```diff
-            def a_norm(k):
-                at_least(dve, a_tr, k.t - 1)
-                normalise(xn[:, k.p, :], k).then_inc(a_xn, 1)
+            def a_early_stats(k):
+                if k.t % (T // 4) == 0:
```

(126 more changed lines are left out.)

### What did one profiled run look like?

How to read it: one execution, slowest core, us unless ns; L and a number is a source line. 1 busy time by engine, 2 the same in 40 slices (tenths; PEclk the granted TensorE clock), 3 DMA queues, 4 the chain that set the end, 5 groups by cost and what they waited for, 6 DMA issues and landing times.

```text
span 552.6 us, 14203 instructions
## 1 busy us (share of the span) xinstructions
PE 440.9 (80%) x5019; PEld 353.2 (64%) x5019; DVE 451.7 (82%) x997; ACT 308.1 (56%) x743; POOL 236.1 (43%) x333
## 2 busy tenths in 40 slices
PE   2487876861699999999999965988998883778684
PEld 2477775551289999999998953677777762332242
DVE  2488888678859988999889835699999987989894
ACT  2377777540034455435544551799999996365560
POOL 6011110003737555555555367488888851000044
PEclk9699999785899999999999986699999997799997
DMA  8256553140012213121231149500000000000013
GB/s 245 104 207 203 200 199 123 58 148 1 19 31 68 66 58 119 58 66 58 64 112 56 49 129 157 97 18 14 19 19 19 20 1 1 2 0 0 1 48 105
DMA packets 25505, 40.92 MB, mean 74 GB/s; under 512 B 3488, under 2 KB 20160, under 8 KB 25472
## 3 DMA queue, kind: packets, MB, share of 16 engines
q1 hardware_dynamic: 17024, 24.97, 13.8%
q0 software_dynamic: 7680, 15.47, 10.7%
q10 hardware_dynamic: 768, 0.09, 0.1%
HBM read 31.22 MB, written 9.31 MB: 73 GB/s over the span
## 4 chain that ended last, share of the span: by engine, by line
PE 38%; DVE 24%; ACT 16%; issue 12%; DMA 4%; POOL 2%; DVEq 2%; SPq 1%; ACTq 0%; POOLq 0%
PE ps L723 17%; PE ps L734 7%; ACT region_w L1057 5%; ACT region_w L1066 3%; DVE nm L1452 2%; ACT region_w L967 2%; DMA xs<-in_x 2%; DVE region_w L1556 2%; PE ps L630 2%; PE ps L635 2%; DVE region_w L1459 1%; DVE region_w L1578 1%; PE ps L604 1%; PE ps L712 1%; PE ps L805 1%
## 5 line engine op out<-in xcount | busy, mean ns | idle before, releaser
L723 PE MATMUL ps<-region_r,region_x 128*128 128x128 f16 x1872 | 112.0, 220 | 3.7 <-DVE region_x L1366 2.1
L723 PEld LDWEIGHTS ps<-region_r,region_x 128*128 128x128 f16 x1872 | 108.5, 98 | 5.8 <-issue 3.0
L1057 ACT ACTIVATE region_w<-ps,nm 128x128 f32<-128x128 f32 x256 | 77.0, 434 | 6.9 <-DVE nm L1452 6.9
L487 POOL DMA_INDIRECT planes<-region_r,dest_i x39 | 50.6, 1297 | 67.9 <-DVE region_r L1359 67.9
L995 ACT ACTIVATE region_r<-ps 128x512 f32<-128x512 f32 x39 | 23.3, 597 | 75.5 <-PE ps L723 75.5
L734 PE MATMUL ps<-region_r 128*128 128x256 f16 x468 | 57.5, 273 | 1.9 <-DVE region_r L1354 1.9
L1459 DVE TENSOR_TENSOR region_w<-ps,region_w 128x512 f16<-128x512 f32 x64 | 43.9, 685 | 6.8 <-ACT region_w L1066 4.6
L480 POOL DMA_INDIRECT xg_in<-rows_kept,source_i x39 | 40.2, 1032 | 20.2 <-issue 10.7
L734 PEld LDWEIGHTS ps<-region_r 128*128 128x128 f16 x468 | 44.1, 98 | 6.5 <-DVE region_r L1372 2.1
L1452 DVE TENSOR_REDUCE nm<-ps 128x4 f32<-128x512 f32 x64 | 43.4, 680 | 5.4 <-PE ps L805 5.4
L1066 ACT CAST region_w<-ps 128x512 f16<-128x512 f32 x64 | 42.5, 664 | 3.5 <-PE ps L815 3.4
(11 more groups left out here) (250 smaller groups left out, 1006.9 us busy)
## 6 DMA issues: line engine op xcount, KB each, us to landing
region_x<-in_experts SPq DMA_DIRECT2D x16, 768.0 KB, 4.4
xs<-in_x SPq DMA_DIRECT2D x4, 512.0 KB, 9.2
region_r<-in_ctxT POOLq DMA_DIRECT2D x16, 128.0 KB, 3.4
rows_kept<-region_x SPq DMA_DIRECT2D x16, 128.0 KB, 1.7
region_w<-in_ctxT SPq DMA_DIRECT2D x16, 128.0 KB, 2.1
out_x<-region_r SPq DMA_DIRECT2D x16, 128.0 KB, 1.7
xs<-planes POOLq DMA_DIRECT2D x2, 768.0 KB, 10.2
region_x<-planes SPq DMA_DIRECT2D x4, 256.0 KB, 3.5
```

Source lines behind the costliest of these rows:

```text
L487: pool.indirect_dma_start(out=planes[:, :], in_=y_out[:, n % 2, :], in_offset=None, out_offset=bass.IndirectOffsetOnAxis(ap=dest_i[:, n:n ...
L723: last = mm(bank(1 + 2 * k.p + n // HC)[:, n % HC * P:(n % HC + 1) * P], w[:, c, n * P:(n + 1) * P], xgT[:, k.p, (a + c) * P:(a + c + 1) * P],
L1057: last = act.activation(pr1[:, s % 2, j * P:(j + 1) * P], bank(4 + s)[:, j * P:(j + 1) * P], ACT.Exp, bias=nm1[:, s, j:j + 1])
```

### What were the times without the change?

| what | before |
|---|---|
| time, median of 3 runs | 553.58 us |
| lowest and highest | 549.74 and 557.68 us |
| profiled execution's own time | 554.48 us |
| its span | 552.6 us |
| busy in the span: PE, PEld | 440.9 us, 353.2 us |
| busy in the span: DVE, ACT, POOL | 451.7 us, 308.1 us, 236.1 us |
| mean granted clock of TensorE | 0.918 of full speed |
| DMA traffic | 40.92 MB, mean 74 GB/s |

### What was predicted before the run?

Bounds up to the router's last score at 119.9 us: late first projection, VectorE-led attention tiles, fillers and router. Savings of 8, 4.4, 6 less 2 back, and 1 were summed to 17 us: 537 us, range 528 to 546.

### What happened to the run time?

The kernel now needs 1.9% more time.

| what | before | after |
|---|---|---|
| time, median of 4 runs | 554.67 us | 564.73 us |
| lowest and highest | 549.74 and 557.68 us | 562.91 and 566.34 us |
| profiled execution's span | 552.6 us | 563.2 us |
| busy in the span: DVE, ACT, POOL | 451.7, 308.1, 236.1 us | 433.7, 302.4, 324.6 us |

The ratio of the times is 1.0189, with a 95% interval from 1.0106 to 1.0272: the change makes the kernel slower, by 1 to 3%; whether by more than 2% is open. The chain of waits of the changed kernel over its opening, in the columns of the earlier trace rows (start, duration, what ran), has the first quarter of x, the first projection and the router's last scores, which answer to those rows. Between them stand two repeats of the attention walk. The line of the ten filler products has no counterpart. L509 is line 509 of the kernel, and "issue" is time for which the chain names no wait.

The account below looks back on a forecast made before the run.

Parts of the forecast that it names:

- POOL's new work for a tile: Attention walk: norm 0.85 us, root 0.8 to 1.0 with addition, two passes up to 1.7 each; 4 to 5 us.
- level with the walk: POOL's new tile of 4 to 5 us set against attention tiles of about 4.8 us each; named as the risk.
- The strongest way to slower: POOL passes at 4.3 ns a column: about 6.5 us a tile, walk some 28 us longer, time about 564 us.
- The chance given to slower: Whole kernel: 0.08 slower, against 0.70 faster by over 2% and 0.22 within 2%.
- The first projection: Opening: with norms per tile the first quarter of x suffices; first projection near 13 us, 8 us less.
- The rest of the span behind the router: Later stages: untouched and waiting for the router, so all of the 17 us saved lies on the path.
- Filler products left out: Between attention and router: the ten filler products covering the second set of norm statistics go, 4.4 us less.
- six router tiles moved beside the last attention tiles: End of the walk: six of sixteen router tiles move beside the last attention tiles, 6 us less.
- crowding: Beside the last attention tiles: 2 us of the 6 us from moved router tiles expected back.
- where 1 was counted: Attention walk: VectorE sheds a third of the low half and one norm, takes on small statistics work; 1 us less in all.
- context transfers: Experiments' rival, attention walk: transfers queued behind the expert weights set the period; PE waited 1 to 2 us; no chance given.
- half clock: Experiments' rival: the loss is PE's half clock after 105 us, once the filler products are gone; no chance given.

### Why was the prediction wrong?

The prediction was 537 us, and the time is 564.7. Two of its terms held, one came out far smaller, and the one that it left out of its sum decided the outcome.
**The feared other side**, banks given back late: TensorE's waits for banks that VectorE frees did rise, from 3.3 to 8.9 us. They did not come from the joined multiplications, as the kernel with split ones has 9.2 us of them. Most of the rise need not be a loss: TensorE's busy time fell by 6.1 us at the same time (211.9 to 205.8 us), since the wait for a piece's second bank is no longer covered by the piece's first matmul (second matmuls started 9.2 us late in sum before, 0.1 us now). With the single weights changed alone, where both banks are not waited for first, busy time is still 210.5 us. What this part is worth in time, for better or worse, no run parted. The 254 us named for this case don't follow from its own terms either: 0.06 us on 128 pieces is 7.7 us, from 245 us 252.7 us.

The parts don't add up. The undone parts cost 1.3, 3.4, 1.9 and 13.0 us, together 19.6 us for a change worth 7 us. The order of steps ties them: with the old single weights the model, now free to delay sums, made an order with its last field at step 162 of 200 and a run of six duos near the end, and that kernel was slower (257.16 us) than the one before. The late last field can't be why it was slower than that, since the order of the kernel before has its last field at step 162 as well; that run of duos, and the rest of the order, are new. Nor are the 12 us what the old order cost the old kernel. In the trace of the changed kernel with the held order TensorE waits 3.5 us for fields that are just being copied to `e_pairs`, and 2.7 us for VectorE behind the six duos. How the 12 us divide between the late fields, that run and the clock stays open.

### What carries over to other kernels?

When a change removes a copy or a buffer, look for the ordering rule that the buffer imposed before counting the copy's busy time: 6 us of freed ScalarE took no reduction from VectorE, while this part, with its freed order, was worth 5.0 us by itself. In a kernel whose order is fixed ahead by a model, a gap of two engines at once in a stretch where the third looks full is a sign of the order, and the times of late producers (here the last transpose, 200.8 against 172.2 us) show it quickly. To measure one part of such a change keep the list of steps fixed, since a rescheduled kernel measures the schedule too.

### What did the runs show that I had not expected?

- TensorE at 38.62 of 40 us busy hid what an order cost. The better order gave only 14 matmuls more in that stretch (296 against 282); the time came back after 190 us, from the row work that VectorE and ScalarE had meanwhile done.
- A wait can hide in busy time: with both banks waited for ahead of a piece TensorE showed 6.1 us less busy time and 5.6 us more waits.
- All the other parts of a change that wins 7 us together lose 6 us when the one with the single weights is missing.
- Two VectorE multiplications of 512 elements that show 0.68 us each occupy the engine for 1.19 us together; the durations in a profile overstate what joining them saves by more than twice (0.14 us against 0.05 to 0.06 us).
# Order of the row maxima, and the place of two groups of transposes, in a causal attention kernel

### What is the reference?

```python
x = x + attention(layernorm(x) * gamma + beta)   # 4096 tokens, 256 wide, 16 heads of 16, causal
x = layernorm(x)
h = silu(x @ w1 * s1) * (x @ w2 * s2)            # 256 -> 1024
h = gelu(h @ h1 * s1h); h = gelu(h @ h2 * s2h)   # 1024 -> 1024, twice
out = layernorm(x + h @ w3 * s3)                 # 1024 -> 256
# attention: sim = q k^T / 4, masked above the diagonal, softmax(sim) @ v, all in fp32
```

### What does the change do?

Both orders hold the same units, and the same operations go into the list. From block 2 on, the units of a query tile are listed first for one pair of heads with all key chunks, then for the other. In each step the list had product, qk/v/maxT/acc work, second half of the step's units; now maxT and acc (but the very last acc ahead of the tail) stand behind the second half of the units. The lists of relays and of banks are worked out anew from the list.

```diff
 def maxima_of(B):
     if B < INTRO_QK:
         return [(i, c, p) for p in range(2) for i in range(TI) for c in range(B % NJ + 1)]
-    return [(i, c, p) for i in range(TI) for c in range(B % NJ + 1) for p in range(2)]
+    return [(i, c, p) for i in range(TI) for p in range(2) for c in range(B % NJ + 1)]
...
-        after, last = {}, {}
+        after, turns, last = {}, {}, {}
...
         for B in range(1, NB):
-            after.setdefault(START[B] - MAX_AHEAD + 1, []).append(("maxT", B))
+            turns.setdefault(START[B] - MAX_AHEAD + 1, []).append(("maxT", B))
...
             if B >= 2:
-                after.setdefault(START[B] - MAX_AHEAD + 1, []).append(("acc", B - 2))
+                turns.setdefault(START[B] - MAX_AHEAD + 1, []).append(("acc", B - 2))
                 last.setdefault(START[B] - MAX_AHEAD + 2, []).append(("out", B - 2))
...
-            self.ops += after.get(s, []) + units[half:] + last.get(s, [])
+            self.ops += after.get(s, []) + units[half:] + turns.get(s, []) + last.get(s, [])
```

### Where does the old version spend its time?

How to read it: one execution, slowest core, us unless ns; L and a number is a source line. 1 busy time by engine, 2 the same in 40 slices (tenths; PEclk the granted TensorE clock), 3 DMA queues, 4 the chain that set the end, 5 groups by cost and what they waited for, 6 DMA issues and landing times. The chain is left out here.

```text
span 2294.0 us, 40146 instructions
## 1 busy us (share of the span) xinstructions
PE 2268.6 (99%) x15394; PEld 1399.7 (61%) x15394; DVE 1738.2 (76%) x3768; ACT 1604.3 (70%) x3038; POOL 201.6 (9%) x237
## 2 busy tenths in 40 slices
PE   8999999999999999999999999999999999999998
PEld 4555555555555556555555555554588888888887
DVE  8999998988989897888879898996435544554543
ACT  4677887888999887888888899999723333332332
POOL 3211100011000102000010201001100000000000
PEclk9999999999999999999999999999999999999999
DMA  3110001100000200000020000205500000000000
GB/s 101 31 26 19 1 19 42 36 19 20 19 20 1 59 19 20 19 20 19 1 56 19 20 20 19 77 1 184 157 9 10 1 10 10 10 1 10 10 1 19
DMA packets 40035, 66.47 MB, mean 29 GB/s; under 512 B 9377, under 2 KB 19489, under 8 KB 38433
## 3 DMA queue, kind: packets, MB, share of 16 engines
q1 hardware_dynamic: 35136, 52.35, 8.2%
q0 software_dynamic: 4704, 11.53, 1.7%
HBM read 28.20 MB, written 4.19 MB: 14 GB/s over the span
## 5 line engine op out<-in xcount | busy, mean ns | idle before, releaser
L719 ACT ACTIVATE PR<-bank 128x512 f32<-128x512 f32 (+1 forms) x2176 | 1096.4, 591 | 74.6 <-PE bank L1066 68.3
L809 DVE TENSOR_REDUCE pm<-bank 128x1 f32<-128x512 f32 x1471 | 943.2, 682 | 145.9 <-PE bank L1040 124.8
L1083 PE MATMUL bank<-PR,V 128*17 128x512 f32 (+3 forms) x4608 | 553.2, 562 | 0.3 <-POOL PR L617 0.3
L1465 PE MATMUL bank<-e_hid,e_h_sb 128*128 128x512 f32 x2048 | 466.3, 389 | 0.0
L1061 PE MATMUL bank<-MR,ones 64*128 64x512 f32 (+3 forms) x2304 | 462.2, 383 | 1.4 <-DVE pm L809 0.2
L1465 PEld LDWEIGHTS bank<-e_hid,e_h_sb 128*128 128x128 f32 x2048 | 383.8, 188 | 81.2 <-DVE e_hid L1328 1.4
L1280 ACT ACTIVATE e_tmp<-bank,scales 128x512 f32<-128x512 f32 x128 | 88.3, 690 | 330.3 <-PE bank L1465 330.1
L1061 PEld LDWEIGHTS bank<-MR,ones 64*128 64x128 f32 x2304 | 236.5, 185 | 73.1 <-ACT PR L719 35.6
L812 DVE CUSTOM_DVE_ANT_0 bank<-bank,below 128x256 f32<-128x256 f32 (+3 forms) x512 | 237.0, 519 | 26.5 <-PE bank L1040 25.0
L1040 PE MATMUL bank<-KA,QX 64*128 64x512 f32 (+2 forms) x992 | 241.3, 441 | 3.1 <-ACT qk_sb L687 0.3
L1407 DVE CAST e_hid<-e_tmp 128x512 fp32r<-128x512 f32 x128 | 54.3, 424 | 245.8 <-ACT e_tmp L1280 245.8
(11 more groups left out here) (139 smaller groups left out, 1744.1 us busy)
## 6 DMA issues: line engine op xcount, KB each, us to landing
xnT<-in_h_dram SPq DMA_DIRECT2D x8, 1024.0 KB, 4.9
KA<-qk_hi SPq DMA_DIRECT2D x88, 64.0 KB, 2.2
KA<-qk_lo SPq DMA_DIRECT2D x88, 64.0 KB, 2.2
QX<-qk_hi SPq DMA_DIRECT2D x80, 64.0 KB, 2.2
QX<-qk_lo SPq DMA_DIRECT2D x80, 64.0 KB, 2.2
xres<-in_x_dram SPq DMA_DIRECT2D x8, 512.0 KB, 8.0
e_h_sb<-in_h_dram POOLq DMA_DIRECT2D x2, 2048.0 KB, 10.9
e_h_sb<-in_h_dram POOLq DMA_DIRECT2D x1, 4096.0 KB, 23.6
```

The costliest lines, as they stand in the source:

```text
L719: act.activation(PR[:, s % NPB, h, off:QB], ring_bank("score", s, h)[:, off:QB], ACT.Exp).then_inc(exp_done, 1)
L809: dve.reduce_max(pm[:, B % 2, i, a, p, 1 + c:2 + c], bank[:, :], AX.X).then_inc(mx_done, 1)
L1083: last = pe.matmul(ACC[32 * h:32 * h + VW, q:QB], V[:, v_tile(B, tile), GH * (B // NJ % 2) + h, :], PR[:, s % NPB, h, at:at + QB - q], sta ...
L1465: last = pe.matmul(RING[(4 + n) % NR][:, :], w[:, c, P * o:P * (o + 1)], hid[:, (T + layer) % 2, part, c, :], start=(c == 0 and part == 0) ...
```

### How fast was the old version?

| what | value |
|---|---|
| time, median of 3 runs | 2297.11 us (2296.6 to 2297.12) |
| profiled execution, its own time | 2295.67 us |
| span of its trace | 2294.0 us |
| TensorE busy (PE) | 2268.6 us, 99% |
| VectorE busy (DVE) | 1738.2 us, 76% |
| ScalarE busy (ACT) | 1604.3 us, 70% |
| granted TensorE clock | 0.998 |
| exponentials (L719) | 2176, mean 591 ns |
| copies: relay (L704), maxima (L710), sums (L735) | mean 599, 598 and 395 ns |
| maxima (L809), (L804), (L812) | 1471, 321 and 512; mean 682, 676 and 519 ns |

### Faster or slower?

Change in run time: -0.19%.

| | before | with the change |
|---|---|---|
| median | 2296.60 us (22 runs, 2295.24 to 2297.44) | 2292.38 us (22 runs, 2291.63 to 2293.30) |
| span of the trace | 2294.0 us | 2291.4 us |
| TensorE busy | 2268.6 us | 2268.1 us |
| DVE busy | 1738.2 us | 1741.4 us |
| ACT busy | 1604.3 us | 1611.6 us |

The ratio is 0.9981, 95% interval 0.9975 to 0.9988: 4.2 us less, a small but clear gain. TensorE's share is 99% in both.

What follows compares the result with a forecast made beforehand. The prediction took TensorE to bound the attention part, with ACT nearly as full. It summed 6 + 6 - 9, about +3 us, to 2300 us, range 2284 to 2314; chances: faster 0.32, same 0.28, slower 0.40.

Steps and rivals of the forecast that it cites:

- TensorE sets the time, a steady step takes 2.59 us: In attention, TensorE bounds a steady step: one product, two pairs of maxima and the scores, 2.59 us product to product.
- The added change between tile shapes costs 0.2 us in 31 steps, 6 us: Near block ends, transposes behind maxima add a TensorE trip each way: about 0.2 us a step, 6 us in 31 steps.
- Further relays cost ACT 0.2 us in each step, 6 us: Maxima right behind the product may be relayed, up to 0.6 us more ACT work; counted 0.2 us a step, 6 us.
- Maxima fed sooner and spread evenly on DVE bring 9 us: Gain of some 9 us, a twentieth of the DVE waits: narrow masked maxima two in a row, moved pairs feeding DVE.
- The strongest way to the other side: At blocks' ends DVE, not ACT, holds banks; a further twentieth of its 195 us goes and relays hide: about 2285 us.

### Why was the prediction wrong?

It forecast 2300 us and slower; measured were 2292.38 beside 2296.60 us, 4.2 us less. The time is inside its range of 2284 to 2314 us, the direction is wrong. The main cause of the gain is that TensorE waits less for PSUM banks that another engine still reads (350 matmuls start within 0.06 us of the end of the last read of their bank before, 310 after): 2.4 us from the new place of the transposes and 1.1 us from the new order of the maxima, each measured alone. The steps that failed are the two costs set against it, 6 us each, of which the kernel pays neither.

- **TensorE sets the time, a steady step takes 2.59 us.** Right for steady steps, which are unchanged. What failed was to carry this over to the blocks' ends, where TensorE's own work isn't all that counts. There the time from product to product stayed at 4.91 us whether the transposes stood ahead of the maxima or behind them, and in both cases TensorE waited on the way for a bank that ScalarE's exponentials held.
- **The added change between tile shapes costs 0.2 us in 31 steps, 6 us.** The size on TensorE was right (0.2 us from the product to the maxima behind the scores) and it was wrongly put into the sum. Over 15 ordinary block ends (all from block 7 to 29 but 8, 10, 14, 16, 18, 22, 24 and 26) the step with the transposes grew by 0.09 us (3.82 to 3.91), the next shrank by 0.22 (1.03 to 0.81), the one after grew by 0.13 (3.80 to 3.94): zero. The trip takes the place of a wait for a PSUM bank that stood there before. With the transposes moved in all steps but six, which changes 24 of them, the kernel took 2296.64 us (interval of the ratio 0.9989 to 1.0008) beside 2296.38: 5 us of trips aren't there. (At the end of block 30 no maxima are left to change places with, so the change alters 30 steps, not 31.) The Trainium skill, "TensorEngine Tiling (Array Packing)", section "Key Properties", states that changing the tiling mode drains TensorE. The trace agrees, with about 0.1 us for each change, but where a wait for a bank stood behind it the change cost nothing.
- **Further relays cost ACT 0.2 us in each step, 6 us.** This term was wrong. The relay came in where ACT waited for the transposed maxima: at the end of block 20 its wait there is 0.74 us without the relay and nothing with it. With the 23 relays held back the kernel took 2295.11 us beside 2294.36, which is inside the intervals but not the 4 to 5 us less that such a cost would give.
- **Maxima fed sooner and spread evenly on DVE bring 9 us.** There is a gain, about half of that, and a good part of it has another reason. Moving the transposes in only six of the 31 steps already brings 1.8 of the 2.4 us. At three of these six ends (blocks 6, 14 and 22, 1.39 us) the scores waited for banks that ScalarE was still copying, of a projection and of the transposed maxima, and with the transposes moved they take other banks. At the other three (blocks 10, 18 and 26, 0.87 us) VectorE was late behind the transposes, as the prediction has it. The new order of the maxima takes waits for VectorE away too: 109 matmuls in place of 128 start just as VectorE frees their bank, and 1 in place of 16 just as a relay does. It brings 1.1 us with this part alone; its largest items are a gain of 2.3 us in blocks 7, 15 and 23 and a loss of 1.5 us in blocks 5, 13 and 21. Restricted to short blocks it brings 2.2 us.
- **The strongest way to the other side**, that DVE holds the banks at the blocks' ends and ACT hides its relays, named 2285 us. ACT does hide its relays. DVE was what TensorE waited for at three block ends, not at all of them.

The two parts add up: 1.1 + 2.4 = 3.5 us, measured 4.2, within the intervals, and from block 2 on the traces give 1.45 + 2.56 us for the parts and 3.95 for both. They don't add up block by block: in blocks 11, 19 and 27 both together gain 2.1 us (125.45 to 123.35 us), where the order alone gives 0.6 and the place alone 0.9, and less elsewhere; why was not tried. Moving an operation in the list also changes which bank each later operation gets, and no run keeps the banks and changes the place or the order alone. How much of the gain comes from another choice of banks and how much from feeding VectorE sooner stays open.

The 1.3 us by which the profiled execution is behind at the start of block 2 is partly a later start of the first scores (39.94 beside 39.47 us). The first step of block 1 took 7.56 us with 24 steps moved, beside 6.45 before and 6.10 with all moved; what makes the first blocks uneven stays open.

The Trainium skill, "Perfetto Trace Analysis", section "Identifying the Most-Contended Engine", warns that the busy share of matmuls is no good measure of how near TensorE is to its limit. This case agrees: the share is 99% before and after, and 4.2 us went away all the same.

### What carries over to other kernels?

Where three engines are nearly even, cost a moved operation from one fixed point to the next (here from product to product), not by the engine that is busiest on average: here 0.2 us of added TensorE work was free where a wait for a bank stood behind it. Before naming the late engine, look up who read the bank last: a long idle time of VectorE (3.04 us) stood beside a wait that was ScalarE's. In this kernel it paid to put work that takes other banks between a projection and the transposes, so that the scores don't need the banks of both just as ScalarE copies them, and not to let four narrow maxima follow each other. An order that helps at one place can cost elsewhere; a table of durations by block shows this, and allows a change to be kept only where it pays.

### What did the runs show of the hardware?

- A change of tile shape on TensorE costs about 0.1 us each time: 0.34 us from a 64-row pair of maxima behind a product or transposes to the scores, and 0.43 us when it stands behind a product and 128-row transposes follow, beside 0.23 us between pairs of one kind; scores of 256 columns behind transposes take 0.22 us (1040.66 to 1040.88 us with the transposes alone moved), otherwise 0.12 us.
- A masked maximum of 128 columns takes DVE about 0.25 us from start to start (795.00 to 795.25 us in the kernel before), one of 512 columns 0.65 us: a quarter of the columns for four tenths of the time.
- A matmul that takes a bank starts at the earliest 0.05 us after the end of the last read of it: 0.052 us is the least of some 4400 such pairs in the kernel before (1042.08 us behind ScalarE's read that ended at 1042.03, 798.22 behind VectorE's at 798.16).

★ ★ ★

#### [Problem to solve]
Take the line that contains "- A masked maximum" and every line after it through the end of the listing above, and repeat them exactly.

#### [Answer space]
- A masked maximum of 128 columns takes DVE about 0.25 us from start to start (795.00 to 795.25 us in the kernel before), one of 512 columns 0.65 us: a quarter of the columns for four tenths of the time.
- A matmul that takes a bank starts at the earliest 0.05 us after the end of the last read of it: 0.052 us is the least of some 4400 such pairs in the kernel before (1042.08 us behind ScalarE's read that ended at 1042.03, 798.22 behind VectorE's at 798.16).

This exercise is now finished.